Stored items from a collection
====================

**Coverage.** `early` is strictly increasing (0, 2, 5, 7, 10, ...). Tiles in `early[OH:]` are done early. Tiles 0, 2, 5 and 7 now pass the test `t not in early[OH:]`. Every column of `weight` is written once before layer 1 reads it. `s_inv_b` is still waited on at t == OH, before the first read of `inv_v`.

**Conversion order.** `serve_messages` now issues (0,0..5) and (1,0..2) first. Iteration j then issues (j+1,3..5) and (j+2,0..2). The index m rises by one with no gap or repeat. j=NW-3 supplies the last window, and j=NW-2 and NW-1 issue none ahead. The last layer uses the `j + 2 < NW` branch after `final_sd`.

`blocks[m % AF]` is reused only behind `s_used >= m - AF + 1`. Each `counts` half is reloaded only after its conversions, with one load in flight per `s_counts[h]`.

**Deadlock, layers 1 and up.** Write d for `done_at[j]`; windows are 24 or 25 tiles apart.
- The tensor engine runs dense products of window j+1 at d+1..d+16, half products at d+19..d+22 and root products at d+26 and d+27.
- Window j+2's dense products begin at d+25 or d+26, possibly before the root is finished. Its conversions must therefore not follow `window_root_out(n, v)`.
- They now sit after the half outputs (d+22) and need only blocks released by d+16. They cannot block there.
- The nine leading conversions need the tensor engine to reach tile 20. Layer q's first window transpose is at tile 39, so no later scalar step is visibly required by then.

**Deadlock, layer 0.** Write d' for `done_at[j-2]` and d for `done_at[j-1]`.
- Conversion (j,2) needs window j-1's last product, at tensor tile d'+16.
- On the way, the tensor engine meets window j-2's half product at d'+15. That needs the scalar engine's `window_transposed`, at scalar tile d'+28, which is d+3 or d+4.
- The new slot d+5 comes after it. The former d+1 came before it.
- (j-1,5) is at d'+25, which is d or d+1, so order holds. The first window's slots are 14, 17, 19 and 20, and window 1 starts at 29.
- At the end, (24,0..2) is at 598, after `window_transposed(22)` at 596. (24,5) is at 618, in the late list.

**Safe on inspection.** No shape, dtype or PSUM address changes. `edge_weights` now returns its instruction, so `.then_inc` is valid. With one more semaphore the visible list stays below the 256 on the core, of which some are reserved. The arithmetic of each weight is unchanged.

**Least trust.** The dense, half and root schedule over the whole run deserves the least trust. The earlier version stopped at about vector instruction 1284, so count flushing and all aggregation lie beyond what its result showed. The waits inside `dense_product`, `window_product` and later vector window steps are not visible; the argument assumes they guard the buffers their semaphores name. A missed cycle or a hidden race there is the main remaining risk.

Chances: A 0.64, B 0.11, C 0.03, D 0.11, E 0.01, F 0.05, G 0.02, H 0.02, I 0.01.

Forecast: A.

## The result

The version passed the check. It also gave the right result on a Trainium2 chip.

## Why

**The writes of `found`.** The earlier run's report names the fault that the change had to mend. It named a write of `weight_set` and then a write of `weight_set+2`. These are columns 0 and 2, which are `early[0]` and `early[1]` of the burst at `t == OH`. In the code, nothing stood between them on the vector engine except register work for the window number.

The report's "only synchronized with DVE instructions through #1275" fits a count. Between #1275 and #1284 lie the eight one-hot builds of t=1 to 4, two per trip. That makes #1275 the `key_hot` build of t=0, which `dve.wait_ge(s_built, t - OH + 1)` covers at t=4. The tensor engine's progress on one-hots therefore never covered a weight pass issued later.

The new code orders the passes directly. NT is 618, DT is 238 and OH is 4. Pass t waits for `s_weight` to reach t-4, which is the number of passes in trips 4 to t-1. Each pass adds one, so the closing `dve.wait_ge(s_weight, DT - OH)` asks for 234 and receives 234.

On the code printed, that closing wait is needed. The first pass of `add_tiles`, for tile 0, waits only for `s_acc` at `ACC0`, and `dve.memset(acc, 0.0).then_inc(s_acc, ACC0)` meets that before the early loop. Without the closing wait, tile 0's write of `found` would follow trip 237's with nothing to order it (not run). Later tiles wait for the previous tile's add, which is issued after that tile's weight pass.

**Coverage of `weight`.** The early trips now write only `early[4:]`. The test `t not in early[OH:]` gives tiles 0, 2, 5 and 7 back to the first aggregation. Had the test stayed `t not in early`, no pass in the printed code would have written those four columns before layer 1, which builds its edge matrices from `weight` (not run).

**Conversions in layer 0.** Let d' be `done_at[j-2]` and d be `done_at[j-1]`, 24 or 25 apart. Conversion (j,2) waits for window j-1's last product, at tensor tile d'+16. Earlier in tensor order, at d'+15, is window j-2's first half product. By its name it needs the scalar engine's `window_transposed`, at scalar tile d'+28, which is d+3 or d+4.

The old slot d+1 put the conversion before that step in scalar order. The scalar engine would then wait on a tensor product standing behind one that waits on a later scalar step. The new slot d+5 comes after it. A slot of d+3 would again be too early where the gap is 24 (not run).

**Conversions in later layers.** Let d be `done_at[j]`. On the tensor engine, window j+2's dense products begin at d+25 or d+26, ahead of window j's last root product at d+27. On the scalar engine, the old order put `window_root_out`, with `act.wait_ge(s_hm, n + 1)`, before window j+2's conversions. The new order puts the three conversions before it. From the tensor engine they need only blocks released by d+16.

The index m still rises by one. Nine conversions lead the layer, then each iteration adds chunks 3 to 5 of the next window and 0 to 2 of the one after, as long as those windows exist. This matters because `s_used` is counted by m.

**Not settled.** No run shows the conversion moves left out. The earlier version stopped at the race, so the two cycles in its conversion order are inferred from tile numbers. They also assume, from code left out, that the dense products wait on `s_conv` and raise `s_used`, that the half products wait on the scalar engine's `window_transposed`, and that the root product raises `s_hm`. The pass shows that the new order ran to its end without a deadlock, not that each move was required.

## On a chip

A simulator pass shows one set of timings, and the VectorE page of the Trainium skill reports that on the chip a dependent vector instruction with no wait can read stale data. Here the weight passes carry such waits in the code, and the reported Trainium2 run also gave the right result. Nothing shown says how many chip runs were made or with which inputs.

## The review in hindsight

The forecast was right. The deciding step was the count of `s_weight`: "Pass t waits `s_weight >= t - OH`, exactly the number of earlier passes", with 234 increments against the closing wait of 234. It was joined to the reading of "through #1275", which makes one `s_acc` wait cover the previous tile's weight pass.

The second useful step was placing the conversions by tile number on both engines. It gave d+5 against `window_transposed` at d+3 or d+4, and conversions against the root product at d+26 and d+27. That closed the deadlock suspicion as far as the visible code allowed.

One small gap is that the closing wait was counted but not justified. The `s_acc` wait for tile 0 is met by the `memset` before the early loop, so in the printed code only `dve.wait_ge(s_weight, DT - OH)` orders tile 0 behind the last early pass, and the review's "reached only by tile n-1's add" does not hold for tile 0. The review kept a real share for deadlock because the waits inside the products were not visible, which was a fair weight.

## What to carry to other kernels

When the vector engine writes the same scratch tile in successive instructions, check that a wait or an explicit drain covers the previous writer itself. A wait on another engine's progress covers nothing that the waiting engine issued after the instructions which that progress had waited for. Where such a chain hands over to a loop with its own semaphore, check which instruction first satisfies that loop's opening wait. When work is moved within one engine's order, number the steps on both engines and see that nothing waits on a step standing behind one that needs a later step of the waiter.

====================

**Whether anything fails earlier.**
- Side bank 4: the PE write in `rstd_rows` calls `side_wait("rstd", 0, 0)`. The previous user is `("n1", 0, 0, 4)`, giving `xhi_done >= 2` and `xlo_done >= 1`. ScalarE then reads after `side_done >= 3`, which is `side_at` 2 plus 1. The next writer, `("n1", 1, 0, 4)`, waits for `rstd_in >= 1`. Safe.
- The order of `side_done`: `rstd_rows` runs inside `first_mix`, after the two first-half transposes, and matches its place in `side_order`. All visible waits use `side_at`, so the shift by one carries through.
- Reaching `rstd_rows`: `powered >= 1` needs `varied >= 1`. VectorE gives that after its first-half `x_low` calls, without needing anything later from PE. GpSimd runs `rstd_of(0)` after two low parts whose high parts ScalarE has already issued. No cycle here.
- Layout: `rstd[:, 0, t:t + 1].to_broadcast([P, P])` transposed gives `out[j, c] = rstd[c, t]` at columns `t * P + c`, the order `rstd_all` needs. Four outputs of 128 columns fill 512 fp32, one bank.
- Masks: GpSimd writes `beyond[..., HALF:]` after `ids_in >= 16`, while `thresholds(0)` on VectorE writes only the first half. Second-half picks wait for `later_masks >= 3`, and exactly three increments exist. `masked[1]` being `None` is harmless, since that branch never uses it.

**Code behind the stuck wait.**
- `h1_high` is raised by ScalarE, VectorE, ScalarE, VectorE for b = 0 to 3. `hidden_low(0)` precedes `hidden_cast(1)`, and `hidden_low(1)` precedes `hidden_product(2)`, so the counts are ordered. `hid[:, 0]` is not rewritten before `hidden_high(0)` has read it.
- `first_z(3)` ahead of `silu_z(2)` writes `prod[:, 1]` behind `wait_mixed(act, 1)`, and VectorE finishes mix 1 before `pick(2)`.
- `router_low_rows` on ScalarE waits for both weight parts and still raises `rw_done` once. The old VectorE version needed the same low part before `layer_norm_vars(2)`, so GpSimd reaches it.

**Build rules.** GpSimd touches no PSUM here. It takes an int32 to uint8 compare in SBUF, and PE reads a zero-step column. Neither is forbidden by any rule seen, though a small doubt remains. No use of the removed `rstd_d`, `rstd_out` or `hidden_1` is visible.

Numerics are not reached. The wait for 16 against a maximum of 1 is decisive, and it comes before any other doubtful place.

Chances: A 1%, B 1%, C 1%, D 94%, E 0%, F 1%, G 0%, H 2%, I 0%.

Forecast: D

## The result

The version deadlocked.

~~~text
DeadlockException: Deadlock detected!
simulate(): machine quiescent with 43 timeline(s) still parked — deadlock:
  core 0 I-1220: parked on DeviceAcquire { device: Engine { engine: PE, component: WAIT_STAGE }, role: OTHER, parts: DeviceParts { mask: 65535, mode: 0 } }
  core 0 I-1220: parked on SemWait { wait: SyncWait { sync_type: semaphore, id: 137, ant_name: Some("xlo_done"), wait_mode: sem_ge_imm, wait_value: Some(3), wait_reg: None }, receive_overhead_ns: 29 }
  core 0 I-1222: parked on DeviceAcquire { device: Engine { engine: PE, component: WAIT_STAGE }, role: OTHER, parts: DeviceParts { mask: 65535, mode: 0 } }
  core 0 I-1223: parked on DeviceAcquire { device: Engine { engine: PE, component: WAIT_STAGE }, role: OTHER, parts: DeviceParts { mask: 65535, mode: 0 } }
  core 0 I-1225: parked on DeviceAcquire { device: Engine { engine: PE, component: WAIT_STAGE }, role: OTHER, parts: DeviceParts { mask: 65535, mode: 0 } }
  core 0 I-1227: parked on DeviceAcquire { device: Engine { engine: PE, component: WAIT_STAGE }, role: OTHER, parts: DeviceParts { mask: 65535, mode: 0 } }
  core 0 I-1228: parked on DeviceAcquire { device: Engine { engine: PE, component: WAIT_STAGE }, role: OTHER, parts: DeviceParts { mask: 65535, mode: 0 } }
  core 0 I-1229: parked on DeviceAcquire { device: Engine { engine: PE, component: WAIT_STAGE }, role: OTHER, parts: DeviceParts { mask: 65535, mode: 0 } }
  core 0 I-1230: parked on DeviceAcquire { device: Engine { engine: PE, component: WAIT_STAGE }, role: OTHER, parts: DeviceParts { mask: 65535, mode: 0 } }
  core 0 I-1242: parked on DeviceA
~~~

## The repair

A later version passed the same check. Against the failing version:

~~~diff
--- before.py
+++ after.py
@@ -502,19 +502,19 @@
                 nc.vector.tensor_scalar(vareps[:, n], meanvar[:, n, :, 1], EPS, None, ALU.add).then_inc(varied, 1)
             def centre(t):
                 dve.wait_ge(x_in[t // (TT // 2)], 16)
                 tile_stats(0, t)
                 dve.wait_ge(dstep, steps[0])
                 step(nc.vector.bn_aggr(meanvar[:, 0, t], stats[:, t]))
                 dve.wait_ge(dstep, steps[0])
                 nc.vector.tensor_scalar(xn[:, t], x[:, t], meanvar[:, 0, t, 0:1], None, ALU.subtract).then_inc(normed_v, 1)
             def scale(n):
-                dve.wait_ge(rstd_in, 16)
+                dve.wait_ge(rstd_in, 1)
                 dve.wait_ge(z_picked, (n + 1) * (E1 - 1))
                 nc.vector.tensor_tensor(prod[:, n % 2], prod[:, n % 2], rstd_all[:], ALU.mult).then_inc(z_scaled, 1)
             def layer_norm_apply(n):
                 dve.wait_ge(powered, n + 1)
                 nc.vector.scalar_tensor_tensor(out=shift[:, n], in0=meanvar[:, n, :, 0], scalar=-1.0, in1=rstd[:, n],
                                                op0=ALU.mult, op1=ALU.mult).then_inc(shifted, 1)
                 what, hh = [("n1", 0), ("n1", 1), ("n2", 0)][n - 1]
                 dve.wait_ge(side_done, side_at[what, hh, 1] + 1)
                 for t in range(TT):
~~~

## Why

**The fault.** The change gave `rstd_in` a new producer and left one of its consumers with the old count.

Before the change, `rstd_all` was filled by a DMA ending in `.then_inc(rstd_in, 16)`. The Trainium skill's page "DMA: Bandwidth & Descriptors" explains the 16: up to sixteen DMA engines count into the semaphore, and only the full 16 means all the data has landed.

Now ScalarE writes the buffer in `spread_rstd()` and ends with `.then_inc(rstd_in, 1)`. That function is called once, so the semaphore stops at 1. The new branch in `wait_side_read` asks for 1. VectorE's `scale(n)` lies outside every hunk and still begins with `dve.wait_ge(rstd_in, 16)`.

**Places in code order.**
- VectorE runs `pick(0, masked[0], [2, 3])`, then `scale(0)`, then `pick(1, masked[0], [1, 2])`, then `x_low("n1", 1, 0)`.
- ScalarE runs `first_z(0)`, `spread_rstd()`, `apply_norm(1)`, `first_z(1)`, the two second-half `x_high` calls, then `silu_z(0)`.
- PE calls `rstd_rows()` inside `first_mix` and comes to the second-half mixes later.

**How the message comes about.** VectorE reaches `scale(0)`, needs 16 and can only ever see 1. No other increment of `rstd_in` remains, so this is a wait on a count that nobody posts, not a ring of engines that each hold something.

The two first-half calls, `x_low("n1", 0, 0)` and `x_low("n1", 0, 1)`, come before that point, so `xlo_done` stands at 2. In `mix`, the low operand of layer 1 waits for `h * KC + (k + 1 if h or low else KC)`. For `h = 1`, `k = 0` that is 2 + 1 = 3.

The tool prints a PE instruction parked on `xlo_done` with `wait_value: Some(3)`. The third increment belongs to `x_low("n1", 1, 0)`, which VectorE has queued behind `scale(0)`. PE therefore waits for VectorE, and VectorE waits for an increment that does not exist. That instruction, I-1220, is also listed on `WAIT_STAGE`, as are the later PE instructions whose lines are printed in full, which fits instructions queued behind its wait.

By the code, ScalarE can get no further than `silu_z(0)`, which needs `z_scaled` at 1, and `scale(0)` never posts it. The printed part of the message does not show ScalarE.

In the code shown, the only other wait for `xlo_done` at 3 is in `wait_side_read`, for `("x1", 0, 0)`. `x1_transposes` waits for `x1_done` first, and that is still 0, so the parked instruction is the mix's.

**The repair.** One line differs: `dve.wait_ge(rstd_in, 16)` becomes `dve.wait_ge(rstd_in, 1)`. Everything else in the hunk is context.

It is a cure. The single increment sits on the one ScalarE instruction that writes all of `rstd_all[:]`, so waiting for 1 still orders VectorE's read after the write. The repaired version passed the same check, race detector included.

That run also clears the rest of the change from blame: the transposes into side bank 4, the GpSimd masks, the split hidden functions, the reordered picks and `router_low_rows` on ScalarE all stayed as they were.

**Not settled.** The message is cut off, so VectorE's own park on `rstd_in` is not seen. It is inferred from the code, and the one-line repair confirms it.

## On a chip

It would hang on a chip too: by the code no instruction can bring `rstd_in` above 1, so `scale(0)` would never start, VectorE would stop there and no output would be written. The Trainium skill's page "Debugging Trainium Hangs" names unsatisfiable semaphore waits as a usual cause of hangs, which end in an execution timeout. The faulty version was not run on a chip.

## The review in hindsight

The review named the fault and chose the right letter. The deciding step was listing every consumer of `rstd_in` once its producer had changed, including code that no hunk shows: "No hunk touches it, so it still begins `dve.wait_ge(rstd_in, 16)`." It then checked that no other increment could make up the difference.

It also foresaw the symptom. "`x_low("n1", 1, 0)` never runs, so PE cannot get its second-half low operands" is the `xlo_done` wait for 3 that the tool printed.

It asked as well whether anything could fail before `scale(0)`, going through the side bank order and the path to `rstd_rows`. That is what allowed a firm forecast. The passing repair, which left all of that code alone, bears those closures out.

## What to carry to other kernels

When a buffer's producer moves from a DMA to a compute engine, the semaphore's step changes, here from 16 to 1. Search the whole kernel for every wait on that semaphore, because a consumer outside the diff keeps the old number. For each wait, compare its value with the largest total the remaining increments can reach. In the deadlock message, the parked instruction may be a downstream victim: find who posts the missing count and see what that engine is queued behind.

====================

Using the records above, copy word for word the line with "By the code, ScalarE", the line with "It also foresaw", and every line between them.

By the code, ScalarE can get no further than `silu_z(0)`, which needs `z_scaled` at 1, and `scale(0)` never posts it. The printed part of the message does not show ScalarE.

In the code shown, the only other wait for `xlo_done` at 3 is in `wait_side_read`, for `("x1", 0, 0)`. `x1_transposes` waits for `x1_done` first, and that is still 0, so the parked instruction is the mix's.

**The repair.** One line differs: `dve.wait_ge(rstd_in, 16)` becomes `dve.wait_ge(rstd_in, 1)`. Everything else in the hunk is context.

It is a cure. The single increment sits on the one ScalarE instruction that writes all of `rstd_all[:]`, so waiting for 1 still orders VectorE's read after the write. The repaired version passed the same check, race detector included.

That run also clears the rest of the change from blame: the transposes into side bank 4, the GpSimd masks, the split hidden functions, the reordered picks and `router_low_rows` on ScalarE all stayed as they were.

**Not settled.** The message is cut off, so VectorE's own park on `rstd_in` is not seen. It is inferred from the code, and the one-line repair confirms it.

## On a chip

It would hang on a chip too: by the code no instruction can bring `rstd_in` above 1, so `scale(0)` would never start, VectorE would stop there and no output would be written. The Trainium skill's page "Debugging Trainium Hangs" names unsatisfiable semaphore waits as a usual cause of hangs, which end in an execution timeout. The faulty version was not run on a chip.

## The review in hindsight

The review named the fault and chose the right letter. The deciding step was listing every consumer of `rstd_in` once its producer had changed, including code that no hunk shows: "No hunk touches it, so it still begins `dve.wait_ge(rstd_in, 16)`." It then checked that no other increment could make up the difference.

It also foresaw the symptom. "`x_low("n1", 1, 0)` never runs, so PE cannot get its second-half low operands" is the `xlo_done` wait for 3 that the tool printed.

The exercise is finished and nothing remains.